Maybe guns will fall silent, the powerful

cease slaughtering the weak, the rich

will not gorge as the poor starve.

Hope spoke the word 'Yes', the word 'we', the word 'can',

and a thousand British teenagers at Poetry Live

rose to their feet in a single yell of joy -

black, white, Christian, Muslim, Jew,

faithful and faithless. We are all in this together.

Ie. gallwn ni. (Yes, we can)


"Immediately all the children stood up cheering and hugging each other and I was astounded.

"If 15-year-old kids get excited about Barack Obama winning the election, then it gives me this great feeling of hope, a hope that we can all share in.

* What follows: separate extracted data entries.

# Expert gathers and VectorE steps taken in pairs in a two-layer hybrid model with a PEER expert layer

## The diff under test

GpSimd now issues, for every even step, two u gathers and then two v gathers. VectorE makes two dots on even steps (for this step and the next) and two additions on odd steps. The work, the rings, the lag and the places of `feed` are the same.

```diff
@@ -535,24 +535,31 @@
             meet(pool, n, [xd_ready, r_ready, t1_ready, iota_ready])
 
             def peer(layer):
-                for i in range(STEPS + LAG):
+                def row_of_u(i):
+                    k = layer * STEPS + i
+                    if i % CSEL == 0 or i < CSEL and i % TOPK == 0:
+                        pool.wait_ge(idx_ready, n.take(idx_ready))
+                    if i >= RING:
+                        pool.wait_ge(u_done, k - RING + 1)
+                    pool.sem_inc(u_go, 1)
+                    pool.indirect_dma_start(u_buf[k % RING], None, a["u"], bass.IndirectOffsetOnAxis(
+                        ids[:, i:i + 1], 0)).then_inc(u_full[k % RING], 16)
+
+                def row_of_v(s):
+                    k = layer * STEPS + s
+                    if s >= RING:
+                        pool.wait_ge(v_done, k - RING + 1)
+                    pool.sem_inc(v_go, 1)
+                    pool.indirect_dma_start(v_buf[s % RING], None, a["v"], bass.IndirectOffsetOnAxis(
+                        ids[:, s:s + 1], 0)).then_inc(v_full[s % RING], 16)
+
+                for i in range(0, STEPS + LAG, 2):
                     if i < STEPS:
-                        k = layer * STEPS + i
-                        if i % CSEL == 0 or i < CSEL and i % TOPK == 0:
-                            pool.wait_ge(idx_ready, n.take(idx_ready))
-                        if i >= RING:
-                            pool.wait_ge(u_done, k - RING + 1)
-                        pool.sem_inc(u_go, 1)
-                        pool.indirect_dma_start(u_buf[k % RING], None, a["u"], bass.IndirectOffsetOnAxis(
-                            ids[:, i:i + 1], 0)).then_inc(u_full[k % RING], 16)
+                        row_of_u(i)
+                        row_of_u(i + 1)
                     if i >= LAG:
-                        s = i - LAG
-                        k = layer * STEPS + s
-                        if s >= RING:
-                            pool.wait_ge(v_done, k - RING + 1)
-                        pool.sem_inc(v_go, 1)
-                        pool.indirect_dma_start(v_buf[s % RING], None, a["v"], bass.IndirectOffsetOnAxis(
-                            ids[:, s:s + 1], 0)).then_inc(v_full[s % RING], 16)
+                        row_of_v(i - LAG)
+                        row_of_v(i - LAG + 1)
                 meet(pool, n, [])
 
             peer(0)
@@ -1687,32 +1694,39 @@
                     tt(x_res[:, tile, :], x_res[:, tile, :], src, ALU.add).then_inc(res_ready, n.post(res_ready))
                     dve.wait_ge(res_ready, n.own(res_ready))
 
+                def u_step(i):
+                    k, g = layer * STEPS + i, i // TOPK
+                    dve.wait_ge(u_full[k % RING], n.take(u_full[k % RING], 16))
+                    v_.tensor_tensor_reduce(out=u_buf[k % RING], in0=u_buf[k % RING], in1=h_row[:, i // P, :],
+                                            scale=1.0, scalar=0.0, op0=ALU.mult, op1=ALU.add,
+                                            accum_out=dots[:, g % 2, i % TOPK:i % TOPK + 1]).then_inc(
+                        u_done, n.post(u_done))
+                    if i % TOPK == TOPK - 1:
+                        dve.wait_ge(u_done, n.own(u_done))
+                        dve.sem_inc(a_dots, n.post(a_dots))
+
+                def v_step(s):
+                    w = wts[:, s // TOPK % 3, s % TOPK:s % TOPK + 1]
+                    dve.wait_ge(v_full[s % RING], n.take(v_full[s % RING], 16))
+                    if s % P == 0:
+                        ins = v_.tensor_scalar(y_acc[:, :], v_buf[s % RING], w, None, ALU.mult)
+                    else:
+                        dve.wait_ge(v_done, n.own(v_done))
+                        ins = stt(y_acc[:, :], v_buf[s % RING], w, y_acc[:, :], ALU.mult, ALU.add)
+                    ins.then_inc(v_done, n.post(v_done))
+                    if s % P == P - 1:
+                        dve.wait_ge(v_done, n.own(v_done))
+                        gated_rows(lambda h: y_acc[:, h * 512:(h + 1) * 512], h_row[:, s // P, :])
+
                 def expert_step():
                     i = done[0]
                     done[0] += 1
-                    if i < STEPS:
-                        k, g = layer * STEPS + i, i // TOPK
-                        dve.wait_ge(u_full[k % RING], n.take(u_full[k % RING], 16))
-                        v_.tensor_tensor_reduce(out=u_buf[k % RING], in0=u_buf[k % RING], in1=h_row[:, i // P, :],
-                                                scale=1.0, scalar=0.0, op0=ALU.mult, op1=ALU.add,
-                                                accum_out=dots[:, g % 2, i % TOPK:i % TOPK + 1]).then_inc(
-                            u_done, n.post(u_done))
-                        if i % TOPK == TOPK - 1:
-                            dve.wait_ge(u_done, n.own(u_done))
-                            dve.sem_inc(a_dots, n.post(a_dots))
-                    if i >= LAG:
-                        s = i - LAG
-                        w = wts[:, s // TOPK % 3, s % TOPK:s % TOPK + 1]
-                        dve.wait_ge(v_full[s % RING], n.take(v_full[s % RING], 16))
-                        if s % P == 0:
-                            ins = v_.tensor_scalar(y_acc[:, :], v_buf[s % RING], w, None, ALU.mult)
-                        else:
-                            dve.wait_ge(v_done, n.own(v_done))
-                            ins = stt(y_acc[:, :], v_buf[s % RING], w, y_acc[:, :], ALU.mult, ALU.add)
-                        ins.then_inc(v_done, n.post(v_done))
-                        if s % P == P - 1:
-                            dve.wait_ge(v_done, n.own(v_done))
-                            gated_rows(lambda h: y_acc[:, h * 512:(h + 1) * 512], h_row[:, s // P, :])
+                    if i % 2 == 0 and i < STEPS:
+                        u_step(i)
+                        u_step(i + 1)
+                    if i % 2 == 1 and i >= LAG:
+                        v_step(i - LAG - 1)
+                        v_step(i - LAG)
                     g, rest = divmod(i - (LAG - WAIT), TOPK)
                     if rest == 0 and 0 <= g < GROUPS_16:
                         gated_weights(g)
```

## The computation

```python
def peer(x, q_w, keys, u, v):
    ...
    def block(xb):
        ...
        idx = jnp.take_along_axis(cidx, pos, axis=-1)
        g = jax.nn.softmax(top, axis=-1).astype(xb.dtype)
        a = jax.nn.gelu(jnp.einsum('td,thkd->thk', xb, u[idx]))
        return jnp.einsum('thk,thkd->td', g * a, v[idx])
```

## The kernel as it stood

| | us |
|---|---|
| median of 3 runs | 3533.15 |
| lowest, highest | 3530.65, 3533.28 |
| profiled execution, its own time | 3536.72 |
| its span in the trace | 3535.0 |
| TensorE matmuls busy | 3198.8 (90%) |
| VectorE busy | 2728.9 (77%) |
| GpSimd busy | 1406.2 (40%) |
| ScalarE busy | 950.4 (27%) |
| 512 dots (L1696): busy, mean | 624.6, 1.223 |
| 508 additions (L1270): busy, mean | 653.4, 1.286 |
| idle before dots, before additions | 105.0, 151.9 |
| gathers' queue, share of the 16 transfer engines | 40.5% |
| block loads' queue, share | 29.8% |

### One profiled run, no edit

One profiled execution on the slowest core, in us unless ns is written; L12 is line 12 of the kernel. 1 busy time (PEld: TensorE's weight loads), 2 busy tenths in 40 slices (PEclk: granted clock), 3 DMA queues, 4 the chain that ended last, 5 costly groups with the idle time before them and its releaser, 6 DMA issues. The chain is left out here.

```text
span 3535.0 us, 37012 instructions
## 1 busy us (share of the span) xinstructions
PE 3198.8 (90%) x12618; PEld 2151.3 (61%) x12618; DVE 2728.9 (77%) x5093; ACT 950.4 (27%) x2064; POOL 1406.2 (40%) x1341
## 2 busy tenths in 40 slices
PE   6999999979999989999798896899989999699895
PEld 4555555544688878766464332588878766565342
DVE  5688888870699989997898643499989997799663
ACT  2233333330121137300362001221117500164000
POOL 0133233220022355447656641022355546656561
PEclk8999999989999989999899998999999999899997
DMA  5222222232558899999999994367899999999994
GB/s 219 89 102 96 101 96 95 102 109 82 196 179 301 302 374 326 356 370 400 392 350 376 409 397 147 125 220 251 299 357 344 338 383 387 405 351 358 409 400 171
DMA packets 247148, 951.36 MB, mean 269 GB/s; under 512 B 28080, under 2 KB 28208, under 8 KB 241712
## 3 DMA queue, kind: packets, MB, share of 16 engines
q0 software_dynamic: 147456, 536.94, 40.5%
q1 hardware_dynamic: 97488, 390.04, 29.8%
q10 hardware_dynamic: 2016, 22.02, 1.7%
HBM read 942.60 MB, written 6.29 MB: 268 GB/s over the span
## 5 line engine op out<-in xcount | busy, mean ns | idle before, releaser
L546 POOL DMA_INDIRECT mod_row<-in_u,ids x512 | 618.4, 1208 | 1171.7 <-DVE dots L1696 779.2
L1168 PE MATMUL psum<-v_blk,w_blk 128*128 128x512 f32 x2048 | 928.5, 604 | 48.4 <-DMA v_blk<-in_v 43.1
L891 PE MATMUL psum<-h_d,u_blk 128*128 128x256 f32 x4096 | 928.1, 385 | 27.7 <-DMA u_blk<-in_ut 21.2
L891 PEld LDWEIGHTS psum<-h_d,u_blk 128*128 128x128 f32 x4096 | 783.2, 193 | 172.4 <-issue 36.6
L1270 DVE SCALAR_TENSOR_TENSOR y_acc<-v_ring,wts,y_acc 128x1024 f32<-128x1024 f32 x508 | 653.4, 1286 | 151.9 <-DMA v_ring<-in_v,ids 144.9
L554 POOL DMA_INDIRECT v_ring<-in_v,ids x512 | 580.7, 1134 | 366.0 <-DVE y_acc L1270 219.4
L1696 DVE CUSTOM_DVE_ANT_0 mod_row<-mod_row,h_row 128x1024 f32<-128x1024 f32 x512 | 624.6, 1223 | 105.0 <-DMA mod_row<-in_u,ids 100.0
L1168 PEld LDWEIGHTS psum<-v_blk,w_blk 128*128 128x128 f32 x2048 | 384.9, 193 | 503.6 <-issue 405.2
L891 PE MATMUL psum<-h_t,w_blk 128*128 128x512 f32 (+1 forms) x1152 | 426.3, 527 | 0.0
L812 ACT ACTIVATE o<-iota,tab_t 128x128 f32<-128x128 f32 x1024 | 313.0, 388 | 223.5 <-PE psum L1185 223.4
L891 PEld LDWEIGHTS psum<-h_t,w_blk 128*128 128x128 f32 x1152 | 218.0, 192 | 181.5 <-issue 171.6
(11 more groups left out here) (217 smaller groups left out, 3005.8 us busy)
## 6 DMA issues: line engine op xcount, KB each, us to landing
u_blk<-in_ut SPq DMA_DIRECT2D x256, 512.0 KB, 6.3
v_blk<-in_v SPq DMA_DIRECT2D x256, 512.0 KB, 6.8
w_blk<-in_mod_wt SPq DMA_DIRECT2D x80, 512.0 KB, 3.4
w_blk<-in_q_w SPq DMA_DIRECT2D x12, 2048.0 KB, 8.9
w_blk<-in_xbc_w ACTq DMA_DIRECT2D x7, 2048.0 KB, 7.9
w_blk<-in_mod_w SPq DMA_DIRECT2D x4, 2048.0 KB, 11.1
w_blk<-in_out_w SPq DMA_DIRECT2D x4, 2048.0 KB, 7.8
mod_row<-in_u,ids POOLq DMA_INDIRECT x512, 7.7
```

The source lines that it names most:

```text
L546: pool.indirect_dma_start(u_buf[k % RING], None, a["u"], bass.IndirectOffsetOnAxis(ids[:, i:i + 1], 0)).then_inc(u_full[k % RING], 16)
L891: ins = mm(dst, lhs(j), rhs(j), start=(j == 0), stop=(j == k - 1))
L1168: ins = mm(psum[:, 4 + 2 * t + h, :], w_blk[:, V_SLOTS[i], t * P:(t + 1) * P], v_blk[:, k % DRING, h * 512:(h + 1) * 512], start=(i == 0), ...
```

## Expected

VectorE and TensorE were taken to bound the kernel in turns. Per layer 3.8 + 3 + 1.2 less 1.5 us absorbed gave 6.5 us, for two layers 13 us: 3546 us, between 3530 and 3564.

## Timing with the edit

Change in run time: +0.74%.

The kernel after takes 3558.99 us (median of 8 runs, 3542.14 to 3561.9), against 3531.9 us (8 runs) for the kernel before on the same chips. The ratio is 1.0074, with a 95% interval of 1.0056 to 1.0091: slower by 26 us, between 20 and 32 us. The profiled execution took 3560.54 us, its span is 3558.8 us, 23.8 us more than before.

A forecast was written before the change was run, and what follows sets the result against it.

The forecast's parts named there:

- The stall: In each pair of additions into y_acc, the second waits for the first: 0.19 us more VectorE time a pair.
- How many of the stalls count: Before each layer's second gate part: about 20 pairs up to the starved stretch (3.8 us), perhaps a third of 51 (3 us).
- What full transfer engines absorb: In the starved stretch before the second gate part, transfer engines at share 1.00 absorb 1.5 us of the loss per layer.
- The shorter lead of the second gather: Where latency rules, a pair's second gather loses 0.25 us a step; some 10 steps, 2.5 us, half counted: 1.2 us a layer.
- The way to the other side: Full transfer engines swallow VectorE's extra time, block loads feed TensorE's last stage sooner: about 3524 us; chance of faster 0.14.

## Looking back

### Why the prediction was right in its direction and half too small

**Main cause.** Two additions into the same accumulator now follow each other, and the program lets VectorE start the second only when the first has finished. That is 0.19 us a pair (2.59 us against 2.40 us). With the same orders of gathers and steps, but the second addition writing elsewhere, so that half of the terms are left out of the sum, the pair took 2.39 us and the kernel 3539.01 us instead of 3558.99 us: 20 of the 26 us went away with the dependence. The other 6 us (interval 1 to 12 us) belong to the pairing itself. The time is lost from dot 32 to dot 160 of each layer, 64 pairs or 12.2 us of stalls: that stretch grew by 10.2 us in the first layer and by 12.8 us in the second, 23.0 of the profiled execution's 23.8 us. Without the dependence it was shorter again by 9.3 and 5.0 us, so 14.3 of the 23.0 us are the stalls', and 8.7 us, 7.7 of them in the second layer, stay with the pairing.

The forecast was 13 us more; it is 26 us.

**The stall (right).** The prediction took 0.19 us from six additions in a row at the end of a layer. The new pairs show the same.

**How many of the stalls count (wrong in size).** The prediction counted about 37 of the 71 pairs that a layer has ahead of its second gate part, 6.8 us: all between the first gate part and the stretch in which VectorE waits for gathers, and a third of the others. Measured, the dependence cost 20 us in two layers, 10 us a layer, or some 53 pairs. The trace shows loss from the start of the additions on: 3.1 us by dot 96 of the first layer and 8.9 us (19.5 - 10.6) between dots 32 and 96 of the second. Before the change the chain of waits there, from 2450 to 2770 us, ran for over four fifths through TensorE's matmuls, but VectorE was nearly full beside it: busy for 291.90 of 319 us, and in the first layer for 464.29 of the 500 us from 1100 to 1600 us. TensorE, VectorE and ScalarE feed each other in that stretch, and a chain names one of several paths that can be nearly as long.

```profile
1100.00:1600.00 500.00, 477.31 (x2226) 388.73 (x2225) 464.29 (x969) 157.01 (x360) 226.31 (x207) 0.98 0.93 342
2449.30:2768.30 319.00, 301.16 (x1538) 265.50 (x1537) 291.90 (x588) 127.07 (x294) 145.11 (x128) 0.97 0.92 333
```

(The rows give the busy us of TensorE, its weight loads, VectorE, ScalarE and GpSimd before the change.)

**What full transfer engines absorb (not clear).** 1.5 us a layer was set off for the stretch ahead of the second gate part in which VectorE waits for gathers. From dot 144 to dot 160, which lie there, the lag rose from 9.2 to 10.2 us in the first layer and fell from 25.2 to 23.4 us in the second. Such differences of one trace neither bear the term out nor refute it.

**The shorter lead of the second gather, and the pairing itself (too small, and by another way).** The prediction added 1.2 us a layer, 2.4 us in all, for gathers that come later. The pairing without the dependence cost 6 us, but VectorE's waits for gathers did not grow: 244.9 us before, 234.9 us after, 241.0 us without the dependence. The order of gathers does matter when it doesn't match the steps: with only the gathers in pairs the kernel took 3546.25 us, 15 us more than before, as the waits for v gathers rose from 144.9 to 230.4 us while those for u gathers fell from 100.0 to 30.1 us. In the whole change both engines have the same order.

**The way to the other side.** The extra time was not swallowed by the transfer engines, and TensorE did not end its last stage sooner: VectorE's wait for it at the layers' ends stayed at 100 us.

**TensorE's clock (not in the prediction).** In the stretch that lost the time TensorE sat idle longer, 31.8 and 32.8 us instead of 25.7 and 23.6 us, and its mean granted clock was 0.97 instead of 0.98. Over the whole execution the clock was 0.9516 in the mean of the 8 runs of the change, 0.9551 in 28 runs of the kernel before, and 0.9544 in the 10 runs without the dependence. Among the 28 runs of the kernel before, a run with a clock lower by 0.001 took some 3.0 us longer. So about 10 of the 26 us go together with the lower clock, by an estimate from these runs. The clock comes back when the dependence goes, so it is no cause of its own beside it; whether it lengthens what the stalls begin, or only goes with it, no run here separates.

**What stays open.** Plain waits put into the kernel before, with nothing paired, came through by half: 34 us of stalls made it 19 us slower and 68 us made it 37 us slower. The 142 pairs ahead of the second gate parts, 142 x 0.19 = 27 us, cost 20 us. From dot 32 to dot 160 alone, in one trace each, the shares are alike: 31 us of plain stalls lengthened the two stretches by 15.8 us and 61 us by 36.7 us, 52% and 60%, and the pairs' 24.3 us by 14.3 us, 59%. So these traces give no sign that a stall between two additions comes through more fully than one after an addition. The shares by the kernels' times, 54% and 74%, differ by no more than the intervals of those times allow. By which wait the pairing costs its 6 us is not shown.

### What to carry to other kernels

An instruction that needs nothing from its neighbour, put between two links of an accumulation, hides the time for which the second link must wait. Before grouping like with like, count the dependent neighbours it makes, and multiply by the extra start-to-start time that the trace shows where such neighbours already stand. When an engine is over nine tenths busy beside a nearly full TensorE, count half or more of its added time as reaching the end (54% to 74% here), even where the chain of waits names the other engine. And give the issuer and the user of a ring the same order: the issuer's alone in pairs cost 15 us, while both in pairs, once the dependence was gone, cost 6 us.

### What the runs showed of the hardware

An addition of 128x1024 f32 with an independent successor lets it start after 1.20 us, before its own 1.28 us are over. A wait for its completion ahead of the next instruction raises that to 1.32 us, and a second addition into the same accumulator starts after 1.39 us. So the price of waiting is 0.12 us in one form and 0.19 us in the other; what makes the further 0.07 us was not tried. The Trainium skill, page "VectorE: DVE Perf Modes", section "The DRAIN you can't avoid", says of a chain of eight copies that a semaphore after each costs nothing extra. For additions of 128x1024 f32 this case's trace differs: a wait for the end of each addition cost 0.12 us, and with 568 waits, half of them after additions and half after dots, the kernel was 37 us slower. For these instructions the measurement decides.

"It is not just that we believe he's a good man or an eloquent man, but that we somehow need him to be a man who appreciates language and truth, and will make all the lies of the last eight years disappear.

"We're on his side and we'll try to make it work.

"We're all black now. And it's taught us all - from schoolchildren in Birmingham to poets in Wales - that if you're black, you can do it; if you're a woman, you can do it; if you're young, you can do it. And if you're Welsh, we can do it."

Baraclk Obama
Barack Obama will become the 44th US President next week

Academi, which promotes literature in Wales, has sent the poem to president-elect Obama along with another in Welsh from the Welsh-language Children's Laureate Ifor ap Glyn.

Clarke is the third National Poet of Wales, a role established in 2005 by Academi with Arts Council of Wales Lottery funding.

Gwyneth Lewis was the first incumbent, followed by Professor Gwyn Thomas.

Clarke's work is studied in schools across the UK .

From November 2008 to February 2009 she will have performed her work in front of over 100,000 schoolchildren as part of the Poetry Live! events.

In February she will read and discuss her work with 900 English students in Dubai.